## [DATA UNDER STUDY]
*-*-*

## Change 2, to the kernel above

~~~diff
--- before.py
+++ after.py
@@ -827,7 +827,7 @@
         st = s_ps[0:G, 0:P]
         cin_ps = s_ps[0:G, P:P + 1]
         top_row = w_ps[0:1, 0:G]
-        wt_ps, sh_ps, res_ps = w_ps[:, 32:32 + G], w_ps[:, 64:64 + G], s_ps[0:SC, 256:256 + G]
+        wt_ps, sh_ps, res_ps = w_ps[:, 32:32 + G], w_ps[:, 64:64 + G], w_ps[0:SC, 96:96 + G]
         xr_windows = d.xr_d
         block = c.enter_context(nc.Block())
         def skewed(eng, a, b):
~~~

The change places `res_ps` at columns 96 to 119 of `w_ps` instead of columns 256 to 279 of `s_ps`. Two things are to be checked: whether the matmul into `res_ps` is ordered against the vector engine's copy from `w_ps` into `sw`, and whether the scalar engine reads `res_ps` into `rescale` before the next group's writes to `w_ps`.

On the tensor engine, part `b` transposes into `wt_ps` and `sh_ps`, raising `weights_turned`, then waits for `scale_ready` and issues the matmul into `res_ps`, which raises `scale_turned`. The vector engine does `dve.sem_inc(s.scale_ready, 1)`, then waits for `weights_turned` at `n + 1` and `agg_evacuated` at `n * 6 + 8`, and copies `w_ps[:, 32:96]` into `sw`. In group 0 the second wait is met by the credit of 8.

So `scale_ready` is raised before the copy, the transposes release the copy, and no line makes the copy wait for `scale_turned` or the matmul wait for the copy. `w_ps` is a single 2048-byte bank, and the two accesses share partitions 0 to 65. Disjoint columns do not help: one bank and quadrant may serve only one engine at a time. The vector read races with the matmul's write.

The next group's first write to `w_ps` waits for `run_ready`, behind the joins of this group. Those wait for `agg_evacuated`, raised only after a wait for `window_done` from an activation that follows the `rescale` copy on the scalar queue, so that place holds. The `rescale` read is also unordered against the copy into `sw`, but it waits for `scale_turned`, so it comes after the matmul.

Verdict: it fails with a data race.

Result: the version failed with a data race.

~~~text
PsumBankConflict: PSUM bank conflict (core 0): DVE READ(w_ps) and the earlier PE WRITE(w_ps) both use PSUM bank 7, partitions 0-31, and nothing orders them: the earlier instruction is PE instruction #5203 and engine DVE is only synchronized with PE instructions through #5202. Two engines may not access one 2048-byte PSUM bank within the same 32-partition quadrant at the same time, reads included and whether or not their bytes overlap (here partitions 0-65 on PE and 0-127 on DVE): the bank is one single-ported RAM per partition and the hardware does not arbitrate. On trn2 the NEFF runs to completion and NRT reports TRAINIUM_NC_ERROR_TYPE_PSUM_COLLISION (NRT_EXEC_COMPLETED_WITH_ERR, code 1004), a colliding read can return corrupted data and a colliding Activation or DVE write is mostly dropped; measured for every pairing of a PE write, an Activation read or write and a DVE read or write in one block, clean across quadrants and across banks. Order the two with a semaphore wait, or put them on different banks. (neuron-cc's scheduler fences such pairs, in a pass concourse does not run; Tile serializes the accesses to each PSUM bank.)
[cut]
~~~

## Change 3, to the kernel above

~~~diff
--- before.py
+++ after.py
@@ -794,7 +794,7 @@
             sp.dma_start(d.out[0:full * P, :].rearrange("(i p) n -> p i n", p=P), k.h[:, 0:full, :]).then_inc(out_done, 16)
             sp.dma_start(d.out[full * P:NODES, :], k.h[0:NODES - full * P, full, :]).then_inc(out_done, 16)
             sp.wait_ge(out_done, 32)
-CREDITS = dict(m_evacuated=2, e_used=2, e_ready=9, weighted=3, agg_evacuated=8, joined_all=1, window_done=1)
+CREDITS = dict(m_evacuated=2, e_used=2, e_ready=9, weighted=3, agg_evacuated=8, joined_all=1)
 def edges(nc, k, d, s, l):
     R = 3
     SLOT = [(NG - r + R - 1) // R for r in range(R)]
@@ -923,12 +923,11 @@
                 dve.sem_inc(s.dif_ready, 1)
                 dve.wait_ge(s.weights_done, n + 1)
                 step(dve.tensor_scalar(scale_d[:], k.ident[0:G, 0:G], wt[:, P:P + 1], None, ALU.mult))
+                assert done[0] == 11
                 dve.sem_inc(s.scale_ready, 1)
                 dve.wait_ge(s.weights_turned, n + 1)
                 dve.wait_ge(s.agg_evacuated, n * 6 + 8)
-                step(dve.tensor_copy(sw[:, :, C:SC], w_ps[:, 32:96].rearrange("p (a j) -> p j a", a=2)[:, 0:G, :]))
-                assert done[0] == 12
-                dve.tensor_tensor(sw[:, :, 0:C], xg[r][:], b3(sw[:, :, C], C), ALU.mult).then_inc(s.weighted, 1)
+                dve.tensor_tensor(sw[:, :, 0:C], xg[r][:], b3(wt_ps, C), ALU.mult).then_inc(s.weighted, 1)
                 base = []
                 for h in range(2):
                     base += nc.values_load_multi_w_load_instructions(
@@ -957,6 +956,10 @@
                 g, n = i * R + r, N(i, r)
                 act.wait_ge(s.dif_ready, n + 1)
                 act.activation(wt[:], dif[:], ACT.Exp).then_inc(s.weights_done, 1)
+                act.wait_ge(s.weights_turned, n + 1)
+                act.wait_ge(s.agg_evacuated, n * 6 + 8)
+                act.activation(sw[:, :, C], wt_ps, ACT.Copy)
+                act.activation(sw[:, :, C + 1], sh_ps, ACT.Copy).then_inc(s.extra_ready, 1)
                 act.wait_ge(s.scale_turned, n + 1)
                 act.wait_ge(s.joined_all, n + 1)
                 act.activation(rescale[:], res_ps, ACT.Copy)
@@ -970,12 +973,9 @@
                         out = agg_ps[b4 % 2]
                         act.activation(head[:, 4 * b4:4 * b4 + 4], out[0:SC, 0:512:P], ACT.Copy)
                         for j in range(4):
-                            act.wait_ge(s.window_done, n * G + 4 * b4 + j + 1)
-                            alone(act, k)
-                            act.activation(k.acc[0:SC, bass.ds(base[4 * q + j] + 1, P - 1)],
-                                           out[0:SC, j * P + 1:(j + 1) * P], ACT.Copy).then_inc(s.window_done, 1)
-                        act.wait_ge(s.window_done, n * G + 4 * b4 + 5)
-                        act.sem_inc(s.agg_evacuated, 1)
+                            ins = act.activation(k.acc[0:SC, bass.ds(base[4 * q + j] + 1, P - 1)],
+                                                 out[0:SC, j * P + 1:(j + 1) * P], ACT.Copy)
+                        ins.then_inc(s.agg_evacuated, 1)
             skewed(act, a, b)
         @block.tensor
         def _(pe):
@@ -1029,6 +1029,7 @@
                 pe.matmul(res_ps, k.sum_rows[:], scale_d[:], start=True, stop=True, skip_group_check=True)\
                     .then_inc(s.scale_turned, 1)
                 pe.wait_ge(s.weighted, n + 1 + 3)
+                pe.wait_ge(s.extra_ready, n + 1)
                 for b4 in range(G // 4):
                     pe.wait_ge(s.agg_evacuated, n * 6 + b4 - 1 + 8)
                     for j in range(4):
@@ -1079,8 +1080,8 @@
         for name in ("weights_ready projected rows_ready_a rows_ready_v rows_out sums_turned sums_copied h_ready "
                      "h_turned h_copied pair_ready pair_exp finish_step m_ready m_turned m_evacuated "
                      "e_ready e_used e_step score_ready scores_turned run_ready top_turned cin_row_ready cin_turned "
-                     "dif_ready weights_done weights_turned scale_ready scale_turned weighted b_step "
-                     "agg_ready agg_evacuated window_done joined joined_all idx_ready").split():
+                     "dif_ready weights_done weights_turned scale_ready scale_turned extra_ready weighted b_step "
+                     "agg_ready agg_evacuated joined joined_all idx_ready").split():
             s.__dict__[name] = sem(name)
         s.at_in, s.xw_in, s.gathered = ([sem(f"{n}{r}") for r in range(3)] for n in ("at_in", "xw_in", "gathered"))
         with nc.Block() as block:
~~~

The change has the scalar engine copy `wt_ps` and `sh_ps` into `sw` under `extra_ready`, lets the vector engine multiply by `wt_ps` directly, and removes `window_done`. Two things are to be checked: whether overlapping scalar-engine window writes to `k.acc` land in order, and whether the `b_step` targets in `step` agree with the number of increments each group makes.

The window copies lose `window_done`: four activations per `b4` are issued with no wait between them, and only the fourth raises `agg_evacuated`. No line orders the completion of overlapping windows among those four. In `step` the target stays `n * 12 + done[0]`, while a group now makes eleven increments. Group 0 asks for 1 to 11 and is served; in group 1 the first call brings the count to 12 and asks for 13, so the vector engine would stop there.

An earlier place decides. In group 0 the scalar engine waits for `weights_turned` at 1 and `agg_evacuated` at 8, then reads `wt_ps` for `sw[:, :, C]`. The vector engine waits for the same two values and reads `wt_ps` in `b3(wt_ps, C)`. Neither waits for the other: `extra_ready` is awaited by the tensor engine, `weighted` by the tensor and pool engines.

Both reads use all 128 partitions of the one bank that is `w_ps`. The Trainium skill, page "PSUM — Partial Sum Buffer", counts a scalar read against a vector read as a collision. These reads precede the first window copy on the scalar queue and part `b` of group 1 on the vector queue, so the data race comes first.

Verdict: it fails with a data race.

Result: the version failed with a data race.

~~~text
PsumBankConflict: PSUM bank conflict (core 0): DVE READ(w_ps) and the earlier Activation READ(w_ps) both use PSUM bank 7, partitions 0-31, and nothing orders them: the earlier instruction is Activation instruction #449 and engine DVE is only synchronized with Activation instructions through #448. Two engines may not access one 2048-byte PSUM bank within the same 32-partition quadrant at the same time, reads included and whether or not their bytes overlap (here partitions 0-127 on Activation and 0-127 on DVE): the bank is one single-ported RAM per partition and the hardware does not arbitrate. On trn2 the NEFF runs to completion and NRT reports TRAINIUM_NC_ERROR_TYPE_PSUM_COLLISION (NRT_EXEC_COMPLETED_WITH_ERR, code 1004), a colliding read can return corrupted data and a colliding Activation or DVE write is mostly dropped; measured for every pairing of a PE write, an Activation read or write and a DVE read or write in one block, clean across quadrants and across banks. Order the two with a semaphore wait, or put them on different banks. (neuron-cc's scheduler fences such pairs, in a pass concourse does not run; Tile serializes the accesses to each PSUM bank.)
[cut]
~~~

*-*-*

## [TASK PROMPT]
In the entries above, the lines from the one bearing "-923,12 +923,11 @@" up to and including the one bearing "dve.wait_ge(s.agg_evacuated, n *" should be transcribed exactly; no other line is wanted.

## [TASK RESULT]
@@ -923,12 +923,11 @@
                 dve.sem_inc(s.dif_ready, 1)
                 dve.wait_ge(s.weights_done, n + 1)
                 step(dve.tensor_scalar(scale_d[:], k.ident[0:G, 0:G], wt[:, P:P + 1], None, ALU.mult))
+                assert done[0] == 11
                 dve.sem_inc(s.scale_ready, 1)
                 dve.wait_ge(s.weights_turned, n + 1)
                 dve.wait_ge(s.agg_evacuated, n * 6 + 8)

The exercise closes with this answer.